A su vez, esta característica está vinculada a la escasez y la mala formación de los docentes. A pesar de que en el último decenio la población escolar disminuye cada año, como resultado de la emigración y la crisis demográfica, los maestros de primaria apenas alcanzan y el Gobierno ha tenido que echar mano de profesores jubilados para cubrir el déficit de personal docente. Al parecer, no hay mucho interés entre los jóvenes por cursar estudios de Pedagogía y dedicarse al magisterio.

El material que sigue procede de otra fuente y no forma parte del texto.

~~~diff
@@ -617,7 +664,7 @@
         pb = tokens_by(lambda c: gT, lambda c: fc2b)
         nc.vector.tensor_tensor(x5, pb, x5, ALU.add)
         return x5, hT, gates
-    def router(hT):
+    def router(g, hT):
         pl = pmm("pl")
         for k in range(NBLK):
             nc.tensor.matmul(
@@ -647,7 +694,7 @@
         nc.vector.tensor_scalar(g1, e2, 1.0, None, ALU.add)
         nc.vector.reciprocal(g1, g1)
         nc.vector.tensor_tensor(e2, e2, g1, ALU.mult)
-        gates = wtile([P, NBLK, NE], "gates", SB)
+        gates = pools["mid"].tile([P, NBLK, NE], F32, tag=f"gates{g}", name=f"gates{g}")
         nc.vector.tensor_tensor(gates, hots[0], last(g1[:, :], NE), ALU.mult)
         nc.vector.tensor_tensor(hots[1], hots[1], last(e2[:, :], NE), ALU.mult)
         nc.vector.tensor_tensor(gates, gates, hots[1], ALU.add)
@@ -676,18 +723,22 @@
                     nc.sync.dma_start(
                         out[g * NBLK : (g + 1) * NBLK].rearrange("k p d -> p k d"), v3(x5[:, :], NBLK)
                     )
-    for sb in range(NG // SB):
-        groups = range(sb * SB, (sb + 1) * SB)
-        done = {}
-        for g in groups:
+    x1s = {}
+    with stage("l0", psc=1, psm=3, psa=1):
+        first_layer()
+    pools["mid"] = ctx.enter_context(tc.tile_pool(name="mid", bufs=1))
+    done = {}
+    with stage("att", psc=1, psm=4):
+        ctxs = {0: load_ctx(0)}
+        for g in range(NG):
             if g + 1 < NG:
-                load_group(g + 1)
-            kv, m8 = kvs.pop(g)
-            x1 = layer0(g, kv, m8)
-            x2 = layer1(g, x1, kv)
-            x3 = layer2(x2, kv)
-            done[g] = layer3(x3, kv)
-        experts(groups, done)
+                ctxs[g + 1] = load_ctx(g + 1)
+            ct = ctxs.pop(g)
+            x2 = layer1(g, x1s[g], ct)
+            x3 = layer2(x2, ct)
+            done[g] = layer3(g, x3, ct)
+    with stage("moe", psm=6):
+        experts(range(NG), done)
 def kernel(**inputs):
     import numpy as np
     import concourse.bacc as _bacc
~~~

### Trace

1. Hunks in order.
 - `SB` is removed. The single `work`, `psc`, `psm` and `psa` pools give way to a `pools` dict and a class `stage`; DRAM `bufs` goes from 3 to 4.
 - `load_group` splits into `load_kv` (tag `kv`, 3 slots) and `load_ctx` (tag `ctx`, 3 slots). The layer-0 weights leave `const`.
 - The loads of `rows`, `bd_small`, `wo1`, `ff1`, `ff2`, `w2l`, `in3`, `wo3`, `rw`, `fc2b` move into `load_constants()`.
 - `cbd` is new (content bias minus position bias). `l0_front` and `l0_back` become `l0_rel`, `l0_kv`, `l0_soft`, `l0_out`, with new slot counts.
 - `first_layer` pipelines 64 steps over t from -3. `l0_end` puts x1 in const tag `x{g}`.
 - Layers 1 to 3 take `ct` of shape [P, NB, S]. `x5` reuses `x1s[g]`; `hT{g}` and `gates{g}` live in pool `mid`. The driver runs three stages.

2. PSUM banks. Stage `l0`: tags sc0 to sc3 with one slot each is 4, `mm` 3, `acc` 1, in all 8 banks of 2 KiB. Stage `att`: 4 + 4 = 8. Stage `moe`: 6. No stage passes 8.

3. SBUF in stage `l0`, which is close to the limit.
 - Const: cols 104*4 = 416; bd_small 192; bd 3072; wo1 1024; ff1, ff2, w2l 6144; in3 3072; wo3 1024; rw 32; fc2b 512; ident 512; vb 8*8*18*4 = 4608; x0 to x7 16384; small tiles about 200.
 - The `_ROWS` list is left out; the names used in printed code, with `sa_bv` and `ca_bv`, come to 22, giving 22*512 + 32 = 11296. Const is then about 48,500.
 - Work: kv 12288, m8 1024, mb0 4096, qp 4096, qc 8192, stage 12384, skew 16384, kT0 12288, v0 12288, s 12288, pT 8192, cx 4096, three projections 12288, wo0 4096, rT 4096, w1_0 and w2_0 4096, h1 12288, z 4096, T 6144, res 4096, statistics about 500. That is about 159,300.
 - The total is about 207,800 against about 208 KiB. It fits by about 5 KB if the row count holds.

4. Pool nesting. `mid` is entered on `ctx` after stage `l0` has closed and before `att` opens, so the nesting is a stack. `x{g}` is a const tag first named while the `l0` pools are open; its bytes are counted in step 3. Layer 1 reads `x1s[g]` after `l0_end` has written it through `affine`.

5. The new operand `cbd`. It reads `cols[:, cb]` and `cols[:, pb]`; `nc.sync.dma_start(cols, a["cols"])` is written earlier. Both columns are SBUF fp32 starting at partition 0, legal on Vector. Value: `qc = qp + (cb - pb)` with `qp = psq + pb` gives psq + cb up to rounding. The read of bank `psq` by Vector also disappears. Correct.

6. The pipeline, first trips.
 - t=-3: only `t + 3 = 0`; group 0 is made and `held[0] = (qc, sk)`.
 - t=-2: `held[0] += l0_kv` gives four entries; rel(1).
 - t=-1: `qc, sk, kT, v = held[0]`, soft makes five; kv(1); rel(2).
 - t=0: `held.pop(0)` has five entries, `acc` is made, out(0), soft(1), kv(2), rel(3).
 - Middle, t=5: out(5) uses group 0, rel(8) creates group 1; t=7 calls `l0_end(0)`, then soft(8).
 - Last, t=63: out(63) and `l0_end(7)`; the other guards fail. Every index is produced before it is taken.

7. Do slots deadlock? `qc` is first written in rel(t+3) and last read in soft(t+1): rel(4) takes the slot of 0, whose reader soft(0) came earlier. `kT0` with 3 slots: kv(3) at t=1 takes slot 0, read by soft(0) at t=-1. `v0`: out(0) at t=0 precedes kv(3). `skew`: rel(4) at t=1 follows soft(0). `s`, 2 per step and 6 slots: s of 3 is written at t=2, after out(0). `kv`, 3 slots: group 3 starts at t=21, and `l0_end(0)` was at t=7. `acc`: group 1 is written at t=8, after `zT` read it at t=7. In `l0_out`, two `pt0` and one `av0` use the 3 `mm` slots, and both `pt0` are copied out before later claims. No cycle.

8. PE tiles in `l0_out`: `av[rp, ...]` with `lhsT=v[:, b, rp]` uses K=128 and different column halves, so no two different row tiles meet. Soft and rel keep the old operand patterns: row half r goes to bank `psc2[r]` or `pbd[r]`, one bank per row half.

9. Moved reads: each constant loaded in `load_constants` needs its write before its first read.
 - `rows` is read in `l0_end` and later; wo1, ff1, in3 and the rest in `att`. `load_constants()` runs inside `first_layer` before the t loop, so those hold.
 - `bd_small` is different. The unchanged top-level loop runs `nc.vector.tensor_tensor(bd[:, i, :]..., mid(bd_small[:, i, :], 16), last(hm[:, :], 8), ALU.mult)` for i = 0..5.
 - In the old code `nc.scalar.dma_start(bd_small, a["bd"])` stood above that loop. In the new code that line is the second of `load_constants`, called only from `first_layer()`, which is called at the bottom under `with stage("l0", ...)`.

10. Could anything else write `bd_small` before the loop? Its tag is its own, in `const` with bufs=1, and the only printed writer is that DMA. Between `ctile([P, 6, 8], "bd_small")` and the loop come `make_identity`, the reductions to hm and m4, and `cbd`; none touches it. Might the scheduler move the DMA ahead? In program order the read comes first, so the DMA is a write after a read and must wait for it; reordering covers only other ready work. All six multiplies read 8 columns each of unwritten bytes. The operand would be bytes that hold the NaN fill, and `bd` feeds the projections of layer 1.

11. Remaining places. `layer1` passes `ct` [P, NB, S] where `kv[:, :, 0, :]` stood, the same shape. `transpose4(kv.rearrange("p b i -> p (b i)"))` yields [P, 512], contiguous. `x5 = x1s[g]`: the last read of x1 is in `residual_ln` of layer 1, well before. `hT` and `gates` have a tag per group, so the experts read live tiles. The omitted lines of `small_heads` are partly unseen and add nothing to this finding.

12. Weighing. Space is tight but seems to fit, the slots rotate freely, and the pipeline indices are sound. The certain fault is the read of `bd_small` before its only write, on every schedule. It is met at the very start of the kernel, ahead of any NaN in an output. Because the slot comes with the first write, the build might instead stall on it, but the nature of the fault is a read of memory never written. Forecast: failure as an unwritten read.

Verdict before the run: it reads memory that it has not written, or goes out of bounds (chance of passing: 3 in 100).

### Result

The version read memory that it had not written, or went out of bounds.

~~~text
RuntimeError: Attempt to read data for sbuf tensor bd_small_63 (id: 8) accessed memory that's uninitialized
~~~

La situación se agrava por las pocas perspectivas profesionales que el sistema ofrece a sus diplomados. La masificación y la presunta «gratuidad» de los estudios universitarios han terminado por crear varias generaciones de gente frustrada, adornadas con un título devaluado que les sirve de muy poco, porque por un lado carecen de los conocimientos suficientes para desempeñar una función a la altura del diploma y, por el otro, la estructura socioeconómica del país no puede ofrecerles un empleo acorde con su titulación. Por eso pululan en las ciudades ingenieros que conducen taxis, exarquitectos que sirven mojitos en los restaurantes o biólogos reconvertidos en guías de turismo, así como una multitud de proletarios y proletarias del sexo que, como dijo Castro I en 1998, «son los más cultos del mundo».

La idea de que en el futuro Cuba podrá desarrollarse rápidamente, una vez superada la era castrista, porque cuenta con «una población altamente educada», es sobre todo una fórmula de consuelo retórico. Como tantos otros aspectos de ese régimen, el sistema educativo es un fraude gigantesco, al servicio de las necesidades propagandísticas del Estado. Su inspirador no es Makárenko ni Lunacharski, sino el conde Grigori Potemkin, el amante de Catalina la Grande que engalanaba las aldeas miserables como un decorado de teatro, con flores en las ventanas y campesinos atildados, que saludaban sonrientes al paso del cortejo imperial.